Curiculum Vitae
Other Writings
Book reviews
from the
Dutch Mathematical
Book reviews
from the journal
Acta Applicandae

Book review

Author(s) Sterman, George
Title An Introduction to Quantum Field Theory
Publisher Cambridge University Press
Year of publication 1993
Reviewed by Paul A. Blaga

There is no doubt that quantum field theory (here after QFT) is one of the most important parts of contemporary theoretical physics. It is quite impossible to understand completely the physics of elementary particles without a good knowledge of QFT. It is for these reasons that the publication of a new (and good, as argued below) book of QFT is an enjoyable event. As the author himself writes in the introduction, the aim of this book is to provide a "self-contained introduction to relativistic QFT and its applications to high-energy scattering".

The book contains a great amount of material, so that it would not be possible to describe all of its contents. Instead, I'll try to provide at least an outline of them. The book is divided in four parts, mainly for pedagogical reasons. The first part is devoted to scalar fields, the author wishing to illustrate the basic methods of QFT on this most simple case. There are presented here the essential methods and notions, relying on group symmetries and path integrals, Feynman rules, as well as scattering and cross-section for scalar fields a.o.

In the second part there are considered fields with spin, more realistic from the physical point of view. Two chapters are dealing with the space-time symmetries and canonical quantization of these theories, with an introduction to unitary representations of Poincaré group, as related to quantization. The remaining two chapters develop the path integral theory for fermion and gauge fields and a description of the lowest order gauge theories, as applied to quantum electrodynamics (QED) and quantum cromodynamics (QCD). It is supposed that after the reading of this first half of the book, the student is already able to understand the standard model and some of its experimental consequences.

The second half of the book (also composed of two parts) is dealing with more advanced topics, closer to the research interests of the author. Part III is concerned with renormalization. Nevertheless, the first chapter of this part (ninth of the book) includes, also, topics as Wick rotation, dimensional regularization, unitarity a.o. After that the author presents an introduction to renormalization theory (including the renormalization group) and the relationships between renormalization and the unitarity of gauge theories, as applied to QED and QCD. There is, also, a description of the axial anomaly, as an illustration of the relation between Classical and quantum symmetries. The Part IV undertake an extensive discussion of the nature of perturbative cross-section. Among the topics touched in this part, I should remind: one-loop corrections in QED, infrared divergences and infrared safety, analytic structure of Feynman diagrams, Kinoshita-Lee-Nauenberg theorem, deeply inelastic scattering a.o. (the list is not, by any means, exhaustive). The book concludes with several appendices (7) dealing, for instance, with: The Goldstone Theorem, cross-sections and Feynman rules, the standard model a.o.

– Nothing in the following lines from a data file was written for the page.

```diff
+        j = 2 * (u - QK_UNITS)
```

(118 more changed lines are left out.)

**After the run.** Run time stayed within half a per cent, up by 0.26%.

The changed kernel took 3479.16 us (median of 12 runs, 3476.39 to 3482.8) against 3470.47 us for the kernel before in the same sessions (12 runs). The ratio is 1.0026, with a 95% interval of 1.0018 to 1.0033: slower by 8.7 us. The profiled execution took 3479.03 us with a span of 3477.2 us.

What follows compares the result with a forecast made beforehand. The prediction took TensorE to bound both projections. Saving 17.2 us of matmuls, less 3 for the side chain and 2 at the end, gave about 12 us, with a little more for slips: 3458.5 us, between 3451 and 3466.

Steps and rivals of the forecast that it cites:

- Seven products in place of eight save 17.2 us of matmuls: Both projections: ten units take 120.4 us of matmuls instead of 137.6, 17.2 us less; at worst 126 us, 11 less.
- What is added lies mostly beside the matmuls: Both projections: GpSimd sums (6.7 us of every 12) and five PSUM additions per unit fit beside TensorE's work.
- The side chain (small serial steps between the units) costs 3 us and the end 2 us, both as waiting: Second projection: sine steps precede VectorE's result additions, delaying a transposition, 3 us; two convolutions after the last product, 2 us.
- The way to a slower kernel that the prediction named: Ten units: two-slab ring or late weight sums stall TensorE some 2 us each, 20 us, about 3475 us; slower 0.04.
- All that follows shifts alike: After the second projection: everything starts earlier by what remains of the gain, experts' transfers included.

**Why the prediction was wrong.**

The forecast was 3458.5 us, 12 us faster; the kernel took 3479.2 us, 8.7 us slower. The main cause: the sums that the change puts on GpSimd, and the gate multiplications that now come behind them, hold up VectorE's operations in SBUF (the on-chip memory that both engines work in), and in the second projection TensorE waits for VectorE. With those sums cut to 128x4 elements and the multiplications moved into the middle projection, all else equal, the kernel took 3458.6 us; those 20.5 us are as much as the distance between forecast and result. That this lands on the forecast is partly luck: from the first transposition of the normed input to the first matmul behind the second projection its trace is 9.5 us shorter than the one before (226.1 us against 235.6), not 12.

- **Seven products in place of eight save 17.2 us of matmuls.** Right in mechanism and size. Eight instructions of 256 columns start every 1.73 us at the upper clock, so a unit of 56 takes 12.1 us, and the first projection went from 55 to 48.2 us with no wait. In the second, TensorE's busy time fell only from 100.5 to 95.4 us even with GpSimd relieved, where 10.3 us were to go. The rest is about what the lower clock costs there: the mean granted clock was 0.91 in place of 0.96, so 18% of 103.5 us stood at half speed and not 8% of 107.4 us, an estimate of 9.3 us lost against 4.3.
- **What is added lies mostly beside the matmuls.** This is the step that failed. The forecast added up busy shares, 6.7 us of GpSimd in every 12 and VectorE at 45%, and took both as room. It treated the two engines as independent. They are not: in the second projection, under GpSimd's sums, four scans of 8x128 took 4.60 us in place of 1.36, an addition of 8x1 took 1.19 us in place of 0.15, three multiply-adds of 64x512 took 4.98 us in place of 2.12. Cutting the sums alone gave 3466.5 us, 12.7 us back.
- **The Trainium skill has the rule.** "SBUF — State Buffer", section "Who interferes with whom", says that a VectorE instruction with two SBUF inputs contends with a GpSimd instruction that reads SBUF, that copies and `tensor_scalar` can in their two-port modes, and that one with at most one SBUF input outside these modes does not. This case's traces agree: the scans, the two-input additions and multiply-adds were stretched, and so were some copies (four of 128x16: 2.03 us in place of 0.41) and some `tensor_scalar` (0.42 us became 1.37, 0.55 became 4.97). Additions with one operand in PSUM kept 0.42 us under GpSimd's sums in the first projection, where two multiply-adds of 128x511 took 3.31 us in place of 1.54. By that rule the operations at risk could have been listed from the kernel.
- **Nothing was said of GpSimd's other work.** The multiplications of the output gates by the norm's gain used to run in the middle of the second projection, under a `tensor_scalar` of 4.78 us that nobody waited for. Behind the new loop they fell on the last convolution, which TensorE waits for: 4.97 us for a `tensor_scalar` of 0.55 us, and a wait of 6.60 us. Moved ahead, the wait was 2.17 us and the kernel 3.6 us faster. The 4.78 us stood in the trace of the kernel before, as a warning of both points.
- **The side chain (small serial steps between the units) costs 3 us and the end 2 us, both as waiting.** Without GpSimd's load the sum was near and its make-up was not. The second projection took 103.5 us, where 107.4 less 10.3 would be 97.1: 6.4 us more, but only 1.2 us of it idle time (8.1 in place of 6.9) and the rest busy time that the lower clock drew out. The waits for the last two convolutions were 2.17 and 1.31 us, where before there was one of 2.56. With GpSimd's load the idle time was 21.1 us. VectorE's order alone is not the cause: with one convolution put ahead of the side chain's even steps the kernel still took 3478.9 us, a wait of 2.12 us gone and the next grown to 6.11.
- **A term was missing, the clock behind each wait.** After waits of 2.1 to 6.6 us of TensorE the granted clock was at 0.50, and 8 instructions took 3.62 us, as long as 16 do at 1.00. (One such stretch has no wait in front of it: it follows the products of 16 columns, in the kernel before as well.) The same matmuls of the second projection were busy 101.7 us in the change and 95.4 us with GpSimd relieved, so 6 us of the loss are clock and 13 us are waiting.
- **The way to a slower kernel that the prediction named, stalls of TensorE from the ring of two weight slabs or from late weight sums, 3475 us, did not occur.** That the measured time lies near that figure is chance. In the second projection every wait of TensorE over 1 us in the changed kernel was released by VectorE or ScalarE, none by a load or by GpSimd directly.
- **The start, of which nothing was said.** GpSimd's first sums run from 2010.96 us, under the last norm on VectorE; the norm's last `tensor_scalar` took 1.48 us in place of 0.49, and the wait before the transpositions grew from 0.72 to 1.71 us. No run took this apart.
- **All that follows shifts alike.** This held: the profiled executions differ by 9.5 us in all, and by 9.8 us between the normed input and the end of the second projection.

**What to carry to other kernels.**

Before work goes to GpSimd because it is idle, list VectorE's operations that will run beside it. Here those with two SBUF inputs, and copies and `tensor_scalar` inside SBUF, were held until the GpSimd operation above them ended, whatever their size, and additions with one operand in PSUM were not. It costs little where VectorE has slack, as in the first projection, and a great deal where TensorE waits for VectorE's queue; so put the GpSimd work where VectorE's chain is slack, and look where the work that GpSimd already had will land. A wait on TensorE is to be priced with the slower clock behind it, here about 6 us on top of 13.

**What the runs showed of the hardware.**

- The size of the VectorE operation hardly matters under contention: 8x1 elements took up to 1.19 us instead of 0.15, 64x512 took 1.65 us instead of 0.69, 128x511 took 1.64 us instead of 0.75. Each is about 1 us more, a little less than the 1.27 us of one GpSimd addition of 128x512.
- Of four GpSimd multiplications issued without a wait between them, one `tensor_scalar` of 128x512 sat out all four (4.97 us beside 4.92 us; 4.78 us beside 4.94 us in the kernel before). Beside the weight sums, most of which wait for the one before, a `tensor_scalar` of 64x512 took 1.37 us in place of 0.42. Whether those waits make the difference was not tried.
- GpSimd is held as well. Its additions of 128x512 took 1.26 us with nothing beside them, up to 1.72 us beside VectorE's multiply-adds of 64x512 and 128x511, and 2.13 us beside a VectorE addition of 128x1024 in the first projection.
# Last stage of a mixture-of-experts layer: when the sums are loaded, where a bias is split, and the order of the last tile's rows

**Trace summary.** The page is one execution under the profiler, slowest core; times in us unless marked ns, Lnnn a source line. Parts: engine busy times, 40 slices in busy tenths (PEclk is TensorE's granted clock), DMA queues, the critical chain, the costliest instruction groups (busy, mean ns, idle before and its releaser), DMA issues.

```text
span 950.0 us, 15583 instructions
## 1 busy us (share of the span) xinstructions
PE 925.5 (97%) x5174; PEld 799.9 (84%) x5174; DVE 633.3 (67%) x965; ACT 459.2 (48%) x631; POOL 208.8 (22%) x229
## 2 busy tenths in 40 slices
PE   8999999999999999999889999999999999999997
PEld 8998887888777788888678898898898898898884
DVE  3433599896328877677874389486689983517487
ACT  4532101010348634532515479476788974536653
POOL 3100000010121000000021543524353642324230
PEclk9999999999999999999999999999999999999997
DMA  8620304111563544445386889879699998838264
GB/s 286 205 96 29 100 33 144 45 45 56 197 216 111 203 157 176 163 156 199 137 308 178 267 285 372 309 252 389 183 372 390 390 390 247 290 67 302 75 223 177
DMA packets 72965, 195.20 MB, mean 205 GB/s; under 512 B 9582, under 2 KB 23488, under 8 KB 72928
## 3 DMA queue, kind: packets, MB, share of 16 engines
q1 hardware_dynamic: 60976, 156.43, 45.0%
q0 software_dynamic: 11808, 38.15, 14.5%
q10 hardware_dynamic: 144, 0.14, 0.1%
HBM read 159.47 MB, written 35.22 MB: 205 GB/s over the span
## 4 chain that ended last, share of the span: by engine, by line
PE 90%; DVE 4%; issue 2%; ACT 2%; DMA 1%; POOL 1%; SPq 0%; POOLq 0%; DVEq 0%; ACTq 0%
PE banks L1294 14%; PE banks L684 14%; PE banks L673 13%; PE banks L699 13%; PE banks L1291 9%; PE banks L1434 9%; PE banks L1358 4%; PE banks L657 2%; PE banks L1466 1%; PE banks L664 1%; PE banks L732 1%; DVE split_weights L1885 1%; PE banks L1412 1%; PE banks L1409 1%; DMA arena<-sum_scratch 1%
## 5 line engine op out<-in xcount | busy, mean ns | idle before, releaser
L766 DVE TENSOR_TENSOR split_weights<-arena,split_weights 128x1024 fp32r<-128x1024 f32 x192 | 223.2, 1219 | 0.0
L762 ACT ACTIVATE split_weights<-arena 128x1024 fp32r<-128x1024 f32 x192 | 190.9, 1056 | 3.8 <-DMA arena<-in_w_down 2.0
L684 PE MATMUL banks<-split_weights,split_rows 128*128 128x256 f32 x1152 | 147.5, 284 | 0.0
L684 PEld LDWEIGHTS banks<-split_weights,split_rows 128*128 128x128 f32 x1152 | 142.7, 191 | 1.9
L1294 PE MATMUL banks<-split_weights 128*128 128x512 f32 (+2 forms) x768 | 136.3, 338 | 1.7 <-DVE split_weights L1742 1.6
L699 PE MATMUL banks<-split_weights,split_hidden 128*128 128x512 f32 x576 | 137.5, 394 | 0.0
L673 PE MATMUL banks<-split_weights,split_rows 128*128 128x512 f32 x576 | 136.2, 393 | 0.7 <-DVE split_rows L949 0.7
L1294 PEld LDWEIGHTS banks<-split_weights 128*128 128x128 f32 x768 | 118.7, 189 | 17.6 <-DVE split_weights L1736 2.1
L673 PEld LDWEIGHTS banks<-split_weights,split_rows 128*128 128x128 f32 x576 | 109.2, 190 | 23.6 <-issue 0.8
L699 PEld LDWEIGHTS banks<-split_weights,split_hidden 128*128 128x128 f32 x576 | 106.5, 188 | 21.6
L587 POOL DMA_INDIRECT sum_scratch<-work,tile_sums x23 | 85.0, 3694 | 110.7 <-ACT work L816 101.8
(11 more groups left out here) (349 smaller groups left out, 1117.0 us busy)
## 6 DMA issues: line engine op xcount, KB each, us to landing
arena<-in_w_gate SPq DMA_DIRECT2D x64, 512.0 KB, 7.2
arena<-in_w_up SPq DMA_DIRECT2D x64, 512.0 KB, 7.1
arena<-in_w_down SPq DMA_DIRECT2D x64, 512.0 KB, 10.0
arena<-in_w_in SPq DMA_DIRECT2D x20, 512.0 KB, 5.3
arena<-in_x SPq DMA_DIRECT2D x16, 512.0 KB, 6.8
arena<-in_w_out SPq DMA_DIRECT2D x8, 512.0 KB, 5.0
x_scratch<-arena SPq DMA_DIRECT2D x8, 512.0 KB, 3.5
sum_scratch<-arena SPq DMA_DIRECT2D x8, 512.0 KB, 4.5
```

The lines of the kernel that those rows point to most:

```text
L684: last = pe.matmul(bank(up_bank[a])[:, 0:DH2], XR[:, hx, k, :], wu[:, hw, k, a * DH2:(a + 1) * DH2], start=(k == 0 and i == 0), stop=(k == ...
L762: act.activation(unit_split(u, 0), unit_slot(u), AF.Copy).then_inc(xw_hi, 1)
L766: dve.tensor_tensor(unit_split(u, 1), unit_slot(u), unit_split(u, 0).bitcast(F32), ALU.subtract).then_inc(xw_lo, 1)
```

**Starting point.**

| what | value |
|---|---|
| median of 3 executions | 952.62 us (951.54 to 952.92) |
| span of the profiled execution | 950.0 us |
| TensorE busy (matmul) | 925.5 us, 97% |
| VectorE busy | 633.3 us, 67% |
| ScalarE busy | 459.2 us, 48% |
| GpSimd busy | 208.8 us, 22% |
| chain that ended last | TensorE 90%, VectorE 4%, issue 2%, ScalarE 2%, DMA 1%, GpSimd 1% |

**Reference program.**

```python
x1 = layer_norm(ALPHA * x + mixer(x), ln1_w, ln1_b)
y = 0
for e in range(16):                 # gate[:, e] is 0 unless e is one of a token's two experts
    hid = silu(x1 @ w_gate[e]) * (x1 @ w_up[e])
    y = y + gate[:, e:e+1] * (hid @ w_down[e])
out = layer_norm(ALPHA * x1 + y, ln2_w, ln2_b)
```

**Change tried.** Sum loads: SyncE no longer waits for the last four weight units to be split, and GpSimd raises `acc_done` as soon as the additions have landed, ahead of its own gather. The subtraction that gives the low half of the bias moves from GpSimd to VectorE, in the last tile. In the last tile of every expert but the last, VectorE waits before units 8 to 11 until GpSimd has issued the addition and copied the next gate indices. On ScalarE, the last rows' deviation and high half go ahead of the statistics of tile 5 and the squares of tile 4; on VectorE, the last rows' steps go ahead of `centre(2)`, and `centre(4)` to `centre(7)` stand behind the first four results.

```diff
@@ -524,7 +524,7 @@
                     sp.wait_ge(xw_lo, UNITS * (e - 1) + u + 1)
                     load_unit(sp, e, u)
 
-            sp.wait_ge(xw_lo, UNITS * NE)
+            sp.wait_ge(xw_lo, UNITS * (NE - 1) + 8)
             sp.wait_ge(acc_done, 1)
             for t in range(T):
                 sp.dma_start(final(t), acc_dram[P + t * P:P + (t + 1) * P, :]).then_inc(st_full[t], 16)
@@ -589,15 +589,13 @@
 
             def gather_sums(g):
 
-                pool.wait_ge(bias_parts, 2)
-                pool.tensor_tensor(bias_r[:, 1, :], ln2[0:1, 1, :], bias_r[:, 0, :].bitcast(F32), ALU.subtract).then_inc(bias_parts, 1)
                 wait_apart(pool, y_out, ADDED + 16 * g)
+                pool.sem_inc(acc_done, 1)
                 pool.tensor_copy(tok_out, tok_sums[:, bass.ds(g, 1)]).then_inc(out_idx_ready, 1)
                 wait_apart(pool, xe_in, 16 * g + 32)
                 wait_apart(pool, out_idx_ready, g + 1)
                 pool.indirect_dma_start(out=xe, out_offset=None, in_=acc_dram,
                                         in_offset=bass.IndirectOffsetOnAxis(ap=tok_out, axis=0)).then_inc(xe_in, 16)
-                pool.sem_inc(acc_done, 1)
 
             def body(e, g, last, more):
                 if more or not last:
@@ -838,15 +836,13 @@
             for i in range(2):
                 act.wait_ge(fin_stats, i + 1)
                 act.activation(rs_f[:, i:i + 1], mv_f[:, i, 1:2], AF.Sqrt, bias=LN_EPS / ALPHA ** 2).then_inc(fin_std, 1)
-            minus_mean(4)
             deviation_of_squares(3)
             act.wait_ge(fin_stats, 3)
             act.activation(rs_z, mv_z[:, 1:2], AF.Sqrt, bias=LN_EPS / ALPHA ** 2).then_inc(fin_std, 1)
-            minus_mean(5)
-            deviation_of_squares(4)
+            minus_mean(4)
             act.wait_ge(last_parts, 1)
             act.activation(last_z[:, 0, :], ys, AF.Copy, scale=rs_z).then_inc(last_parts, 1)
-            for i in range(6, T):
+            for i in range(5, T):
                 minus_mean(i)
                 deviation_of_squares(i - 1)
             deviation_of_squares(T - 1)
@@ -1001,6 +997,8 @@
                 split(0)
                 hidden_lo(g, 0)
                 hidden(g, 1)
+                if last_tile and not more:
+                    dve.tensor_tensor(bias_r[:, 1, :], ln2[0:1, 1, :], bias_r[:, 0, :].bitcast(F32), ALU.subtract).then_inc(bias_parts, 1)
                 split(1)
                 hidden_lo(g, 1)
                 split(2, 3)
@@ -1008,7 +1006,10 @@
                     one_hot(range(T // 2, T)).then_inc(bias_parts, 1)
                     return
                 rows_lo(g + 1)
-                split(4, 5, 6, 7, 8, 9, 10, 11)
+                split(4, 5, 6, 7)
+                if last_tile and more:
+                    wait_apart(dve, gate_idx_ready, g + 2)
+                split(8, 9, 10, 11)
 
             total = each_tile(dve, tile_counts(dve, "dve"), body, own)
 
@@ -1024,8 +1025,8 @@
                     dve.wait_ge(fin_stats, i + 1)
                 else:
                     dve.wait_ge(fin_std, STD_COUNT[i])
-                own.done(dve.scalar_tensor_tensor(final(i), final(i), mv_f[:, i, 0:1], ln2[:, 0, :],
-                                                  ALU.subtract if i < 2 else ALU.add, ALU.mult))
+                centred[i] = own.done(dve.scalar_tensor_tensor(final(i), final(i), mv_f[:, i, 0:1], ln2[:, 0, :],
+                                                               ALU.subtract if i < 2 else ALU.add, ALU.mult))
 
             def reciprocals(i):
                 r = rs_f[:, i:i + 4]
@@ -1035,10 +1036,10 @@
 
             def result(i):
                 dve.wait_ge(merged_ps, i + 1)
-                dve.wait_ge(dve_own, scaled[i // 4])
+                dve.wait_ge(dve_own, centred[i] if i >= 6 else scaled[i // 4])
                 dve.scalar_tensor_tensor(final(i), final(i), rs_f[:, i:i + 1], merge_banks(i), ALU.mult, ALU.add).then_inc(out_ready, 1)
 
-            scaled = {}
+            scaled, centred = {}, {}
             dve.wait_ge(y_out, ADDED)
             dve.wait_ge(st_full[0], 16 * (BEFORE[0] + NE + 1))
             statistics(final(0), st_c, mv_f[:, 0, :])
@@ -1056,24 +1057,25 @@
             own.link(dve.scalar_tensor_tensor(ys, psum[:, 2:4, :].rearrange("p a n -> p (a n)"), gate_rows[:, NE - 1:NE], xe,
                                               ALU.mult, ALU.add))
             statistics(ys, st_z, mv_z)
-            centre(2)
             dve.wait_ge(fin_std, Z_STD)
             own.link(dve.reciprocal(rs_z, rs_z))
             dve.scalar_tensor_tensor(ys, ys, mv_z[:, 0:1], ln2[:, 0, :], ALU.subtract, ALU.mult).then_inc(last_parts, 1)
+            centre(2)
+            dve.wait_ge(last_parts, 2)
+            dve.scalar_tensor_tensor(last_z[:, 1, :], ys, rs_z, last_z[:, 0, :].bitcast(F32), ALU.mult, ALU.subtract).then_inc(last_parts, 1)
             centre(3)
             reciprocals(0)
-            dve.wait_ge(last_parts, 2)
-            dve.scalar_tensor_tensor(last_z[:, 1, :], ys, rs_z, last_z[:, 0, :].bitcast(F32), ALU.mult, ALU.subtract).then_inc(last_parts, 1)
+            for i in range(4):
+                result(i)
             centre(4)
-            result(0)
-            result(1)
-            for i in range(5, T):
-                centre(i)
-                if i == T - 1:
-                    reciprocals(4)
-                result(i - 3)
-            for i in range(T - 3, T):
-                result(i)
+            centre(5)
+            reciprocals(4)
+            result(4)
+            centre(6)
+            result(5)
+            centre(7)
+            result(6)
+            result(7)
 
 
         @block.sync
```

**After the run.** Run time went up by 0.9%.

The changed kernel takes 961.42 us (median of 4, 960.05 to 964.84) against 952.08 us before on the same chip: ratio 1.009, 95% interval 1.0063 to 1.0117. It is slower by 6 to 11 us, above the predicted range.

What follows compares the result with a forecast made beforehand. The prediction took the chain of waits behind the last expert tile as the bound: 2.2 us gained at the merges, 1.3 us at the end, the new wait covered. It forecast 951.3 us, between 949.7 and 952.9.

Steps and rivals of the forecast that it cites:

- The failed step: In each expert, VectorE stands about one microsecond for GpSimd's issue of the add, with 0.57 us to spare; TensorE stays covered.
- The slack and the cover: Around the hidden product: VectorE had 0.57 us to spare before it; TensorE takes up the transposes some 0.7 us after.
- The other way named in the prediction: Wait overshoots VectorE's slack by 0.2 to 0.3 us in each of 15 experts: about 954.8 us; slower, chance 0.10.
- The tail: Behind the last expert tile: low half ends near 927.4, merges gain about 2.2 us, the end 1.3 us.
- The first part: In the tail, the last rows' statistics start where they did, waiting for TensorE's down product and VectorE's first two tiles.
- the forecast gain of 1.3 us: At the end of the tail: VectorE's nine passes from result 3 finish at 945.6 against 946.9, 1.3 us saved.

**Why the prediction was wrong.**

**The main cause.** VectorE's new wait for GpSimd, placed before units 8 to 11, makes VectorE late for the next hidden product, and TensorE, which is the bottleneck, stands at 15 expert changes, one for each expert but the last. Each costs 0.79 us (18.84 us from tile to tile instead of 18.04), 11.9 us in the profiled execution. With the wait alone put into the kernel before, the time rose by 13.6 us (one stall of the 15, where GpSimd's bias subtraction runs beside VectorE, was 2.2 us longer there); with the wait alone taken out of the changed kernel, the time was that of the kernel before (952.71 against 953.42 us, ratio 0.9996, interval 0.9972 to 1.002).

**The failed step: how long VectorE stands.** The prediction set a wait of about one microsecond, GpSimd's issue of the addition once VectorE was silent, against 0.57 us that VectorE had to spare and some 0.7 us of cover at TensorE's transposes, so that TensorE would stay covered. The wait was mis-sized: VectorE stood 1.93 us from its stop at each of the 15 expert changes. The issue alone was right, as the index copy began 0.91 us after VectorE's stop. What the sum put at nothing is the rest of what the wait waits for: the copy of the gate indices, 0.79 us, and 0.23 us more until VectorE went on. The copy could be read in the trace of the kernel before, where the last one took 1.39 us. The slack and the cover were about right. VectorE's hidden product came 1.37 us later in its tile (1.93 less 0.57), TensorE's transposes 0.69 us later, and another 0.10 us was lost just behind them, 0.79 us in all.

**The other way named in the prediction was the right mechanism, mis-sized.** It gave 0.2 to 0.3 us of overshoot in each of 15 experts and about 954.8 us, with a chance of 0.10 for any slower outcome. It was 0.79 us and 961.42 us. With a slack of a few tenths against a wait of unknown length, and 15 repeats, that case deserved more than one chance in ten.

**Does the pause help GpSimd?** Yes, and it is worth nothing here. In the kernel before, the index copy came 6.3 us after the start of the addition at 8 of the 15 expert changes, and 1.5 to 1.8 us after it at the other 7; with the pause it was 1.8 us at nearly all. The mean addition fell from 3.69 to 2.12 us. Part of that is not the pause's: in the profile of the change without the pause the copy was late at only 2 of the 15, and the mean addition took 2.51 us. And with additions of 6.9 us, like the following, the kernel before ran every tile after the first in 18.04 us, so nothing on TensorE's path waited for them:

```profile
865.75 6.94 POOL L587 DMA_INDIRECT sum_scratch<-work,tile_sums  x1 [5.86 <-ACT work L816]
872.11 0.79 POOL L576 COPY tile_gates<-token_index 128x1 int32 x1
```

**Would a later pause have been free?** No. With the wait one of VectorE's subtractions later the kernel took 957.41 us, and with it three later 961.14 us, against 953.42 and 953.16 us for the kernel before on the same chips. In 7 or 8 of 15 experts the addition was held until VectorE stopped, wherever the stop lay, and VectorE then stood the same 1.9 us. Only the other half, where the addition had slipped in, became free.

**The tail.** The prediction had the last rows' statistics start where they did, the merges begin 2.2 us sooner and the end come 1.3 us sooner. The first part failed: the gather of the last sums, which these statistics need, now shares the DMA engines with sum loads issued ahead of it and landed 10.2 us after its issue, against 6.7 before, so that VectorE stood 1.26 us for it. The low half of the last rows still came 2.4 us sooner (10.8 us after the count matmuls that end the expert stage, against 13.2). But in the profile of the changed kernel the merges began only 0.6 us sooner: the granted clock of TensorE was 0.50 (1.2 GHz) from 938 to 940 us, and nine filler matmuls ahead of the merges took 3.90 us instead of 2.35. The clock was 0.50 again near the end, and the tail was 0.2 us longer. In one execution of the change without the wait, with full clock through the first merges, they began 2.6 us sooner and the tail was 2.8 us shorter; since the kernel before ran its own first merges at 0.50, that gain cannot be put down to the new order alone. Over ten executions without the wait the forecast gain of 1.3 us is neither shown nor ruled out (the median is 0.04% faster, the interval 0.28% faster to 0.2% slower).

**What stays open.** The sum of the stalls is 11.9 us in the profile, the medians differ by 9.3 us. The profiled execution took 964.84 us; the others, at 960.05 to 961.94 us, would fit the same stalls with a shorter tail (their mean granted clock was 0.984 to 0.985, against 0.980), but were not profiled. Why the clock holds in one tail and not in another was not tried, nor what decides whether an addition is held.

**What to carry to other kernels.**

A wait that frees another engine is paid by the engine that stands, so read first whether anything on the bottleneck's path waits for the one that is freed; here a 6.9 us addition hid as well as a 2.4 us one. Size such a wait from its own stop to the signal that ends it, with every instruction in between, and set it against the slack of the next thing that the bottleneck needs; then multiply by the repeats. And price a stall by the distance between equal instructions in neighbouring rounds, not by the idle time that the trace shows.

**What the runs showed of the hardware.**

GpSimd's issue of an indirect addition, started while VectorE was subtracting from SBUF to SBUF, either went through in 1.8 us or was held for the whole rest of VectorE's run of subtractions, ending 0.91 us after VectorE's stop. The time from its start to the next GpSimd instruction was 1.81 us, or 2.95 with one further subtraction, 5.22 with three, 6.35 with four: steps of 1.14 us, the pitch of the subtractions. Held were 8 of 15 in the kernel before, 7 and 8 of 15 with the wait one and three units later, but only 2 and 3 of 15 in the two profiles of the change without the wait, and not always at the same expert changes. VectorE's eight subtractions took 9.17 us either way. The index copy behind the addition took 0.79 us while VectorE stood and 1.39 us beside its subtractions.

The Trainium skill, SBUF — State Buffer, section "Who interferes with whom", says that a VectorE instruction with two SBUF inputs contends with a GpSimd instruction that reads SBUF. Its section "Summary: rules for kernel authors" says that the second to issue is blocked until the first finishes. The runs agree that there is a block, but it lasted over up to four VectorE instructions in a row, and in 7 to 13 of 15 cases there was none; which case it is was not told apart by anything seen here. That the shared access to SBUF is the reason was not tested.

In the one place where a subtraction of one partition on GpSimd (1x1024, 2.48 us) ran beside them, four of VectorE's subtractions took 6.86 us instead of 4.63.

Let me now emphasize some of the strength of the book. First of all, the presentation is systematic, pedagogic and starts from the very first principles, paying attention not only to theoretical concepts, but, also, to experimental applications. The applications chosen are essential for all students interested in elementary particle physics. Moreover, the mathematical parts of the book are excellent written and self-contained (at least to some extent). The book doesn't include anything about supersymmetry or about the relation with gravity, but it wouldn't be possible to treat all these problems in detail, in a book of reasonable size. The book can be used as a textbook for graduate courses in QFT, or as a reference book. There are, of course, excellent alternatives (e.g. Itzykson and Zuber - Quantum Field Theory, McGraw-Hill, 1980), but this book is, in many respects, unique and is to be recommended to graduate students, experts in other fields wishing to learn QFT, and even to experts, especially if they are interested in high-energy scattering, the author himself being an expert in this field.

The book has a detailed index and an extended list of references. It is produced by using a processor from the TeX family.